## [What the exercise asks]
When you reach the line with "# ... lines 25 to 27 left out" in the data below, begin printing lines exactly, and stop once the line with "v[tuple(slice(None) for _" has been printed.

Collected data

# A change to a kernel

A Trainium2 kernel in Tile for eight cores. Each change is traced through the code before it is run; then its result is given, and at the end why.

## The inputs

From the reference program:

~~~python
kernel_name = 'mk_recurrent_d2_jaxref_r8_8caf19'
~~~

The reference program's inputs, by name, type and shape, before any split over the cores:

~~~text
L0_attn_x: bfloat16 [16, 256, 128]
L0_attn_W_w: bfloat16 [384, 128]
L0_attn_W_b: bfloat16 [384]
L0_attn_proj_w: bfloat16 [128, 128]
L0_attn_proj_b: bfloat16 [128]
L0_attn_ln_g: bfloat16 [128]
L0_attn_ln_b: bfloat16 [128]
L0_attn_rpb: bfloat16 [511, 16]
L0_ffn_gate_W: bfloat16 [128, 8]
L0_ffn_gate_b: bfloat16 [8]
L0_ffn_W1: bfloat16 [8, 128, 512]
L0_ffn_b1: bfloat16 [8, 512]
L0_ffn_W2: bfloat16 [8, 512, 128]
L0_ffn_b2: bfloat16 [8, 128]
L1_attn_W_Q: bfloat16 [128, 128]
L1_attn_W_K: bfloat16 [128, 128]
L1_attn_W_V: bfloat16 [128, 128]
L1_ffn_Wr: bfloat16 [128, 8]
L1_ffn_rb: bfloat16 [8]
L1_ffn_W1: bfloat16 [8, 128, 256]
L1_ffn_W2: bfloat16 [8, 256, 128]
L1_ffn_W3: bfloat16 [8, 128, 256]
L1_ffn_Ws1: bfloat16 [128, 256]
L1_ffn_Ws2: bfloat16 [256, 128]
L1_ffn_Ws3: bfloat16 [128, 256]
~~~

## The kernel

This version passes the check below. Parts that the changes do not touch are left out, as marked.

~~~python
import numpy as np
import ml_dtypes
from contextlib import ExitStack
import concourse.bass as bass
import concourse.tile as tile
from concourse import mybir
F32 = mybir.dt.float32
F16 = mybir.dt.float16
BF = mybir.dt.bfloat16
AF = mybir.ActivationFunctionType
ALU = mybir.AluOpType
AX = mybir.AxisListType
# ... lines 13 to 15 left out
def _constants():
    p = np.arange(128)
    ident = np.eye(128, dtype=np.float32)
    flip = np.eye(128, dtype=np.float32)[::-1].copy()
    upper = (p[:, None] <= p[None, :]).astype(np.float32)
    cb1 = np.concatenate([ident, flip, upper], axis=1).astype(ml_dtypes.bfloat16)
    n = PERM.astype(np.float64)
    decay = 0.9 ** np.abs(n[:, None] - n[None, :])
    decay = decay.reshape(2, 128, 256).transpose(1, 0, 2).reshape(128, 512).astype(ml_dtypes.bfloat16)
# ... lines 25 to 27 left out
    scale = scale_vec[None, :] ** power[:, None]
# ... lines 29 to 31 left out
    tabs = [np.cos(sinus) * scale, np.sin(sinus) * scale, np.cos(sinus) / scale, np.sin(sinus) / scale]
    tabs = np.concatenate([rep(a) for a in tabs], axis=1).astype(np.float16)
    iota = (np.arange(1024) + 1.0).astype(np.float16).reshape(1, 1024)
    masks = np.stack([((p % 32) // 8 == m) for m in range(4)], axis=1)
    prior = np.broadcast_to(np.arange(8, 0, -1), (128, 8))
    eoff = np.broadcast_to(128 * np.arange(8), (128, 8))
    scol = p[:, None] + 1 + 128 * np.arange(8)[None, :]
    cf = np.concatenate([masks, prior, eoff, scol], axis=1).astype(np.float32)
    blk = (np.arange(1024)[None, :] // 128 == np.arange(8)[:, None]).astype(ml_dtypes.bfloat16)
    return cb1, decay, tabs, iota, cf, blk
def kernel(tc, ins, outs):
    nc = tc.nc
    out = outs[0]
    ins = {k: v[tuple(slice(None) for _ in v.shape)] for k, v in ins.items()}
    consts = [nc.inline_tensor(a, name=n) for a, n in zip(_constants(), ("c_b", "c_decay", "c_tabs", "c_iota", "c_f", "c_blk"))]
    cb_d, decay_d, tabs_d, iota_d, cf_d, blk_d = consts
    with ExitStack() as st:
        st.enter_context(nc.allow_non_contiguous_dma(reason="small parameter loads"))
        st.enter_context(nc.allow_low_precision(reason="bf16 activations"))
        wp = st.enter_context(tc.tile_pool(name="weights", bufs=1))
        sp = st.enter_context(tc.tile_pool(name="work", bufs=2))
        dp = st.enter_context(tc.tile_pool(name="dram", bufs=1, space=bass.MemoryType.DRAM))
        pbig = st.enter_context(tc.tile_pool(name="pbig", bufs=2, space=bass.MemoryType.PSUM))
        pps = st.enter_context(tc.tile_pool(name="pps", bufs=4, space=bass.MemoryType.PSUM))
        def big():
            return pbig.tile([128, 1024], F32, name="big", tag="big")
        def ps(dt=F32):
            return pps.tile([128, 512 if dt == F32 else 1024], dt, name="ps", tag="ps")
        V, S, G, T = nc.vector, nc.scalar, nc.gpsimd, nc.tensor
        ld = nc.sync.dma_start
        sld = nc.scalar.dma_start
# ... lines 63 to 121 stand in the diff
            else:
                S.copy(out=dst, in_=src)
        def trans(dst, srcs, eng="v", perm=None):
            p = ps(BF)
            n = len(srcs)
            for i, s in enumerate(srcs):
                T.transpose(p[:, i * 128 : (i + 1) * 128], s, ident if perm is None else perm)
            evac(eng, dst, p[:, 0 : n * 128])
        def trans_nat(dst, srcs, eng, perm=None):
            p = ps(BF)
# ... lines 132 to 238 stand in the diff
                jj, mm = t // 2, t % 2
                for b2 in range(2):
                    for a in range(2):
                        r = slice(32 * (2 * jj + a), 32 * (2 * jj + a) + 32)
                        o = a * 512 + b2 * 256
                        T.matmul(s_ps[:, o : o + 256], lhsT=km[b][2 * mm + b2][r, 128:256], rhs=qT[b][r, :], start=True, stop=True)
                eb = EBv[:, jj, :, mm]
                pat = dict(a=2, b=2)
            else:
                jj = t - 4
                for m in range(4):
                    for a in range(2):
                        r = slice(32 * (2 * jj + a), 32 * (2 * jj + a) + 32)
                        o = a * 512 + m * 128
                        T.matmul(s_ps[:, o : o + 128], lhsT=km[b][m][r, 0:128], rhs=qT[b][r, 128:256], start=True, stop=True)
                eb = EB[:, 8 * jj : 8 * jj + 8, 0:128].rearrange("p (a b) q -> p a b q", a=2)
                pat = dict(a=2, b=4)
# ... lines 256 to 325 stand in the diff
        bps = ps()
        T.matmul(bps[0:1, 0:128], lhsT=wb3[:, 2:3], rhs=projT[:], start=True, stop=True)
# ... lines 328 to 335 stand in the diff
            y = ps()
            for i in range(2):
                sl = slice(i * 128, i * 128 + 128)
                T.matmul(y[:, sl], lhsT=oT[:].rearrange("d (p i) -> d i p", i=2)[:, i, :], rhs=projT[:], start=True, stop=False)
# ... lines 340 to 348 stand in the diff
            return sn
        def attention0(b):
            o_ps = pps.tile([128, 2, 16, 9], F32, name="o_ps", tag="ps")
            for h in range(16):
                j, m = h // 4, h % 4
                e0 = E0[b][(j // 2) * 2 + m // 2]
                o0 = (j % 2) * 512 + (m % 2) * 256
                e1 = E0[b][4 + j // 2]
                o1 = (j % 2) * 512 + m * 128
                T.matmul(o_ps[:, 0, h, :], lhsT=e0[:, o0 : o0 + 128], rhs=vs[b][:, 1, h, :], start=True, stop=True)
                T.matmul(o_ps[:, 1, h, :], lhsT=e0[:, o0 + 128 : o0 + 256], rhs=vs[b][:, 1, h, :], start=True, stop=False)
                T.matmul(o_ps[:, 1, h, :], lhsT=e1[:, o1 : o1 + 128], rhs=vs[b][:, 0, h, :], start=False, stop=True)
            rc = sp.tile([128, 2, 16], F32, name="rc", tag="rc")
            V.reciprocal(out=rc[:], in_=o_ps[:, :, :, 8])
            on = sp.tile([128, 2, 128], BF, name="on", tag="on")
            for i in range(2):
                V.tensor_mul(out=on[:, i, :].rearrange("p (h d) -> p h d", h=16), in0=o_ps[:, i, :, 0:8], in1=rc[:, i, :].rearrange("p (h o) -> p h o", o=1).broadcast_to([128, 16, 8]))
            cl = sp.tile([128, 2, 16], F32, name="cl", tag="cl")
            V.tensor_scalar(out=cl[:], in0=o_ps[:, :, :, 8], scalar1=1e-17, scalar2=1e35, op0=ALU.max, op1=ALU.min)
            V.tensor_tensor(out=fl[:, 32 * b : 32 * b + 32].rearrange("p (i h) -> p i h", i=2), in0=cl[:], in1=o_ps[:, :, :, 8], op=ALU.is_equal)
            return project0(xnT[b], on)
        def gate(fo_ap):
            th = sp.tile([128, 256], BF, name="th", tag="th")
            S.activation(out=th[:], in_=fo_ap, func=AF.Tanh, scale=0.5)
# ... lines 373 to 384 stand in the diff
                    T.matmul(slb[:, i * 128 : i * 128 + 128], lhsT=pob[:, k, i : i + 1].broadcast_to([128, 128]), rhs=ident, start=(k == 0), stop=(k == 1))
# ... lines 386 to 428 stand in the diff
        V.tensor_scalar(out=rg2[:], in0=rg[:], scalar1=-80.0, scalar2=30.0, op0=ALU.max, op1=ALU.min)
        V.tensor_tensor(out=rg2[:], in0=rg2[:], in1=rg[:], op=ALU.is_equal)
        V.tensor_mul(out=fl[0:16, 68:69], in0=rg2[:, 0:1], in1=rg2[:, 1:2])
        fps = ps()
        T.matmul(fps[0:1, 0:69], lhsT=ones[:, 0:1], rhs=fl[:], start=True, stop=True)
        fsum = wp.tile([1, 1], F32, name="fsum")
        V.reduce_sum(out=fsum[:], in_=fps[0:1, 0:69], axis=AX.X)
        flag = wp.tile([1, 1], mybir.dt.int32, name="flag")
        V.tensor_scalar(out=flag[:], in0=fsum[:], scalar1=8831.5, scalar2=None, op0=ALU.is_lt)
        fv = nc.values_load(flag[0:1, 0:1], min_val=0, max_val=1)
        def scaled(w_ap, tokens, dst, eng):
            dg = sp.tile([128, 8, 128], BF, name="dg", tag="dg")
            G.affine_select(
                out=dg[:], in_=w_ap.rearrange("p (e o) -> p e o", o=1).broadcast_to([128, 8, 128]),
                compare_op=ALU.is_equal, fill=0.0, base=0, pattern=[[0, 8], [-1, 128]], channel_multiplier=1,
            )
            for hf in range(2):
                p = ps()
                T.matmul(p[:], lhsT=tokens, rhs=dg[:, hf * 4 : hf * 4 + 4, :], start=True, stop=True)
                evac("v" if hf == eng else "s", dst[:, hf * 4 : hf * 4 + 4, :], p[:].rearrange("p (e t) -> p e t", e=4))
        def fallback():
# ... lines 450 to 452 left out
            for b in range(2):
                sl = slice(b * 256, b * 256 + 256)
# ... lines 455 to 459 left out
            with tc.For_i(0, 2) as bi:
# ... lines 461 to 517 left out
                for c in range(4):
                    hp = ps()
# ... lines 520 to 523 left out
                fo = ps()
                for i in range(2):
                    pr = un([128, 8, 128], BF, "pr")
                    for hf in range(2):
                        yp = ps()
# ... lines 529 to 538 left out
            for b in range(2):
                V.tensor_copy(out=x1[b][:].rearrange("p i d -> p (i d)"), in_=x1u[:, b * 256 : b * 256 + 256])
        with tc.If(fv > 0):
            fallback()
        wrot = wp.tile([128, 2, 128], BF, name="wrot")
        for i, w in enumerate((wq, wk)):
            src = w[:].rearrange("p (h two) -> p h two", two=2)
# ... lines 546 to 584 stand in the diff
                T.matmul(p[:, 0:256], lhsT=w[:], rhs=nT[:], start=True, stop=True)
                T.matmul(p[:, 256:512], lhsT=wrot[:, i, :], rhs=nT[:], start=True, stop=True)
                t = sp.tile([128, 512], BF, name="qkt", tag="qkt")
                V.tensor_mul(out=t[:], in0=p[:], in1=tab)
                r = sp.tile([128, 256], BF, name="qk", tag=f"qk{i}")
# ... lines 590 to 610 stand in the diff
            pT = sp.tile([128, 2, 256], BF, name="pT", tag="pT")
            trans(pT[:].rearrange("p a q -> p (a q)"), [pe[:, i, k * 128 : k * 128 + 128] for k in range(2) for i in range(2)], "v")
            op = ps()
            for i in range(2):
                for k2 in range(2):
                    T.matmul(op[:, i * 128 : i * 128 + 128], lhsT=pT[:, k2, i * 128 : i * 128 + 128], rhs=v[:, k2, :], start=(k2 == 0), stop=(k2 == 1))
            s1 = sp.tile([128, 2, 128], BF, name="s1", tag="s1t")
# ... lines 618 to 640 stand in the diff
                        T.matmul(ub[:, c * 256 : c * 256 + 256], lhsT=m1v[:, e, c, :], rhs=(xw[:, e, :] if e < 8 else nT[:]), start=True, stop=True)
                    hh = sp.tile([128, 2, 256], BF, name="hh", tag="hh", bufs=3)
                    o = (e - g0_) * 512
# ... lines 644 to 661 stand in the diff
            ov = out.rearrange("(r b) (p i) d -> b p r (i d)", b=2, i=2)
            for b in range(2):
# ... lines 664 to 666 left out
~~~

## [Solution below]
# ... lines 25 to 27 left out
    scale = scale_vec[None, :] ** power[:, None]
# ... lines 29 to 31 left out
    tabs = [np.cos(sinus) * scale, np.sin(sinus) * scale, np.cos(sinus) / scale, np.sin(sinus) / scale]
    tabs = np.concatenate([rep(a) for a in tabs], axis=1).astype(np.float16)
    iota = (np.arange(1024) + 1.0).astype(np.float16).reshape(1, 1024)
    masks = np.stack([((p % 32) // 8 == m) for m in range(4)], axis=1)
    prior = np.broadcast_to(np.arange(8, 0, -1), (128, 8))
    eoff = np.broadcast_to(128 * np.arange(8), (128, 8))
    scol = p[:, None] + 1 + 128 * np.arange(8)[None, :]
    cf = np.concatenate([masks, prior, eoff, scol], axis=1).astype(np.float32)
    blk = (np.arange(1024)[None, :] // 128 == np.arange(8)[:, None]).astype(ml_dtypes.bfloat16)
    return cb1, decay, tabs, iota, cf, blk
def kernel(tc, ins, outs):
    nc = tc.nc
    out = outs[0]
    ins = {k: v[tuple(slice(None) for _ in v.shape)] for k, v in ins.items()}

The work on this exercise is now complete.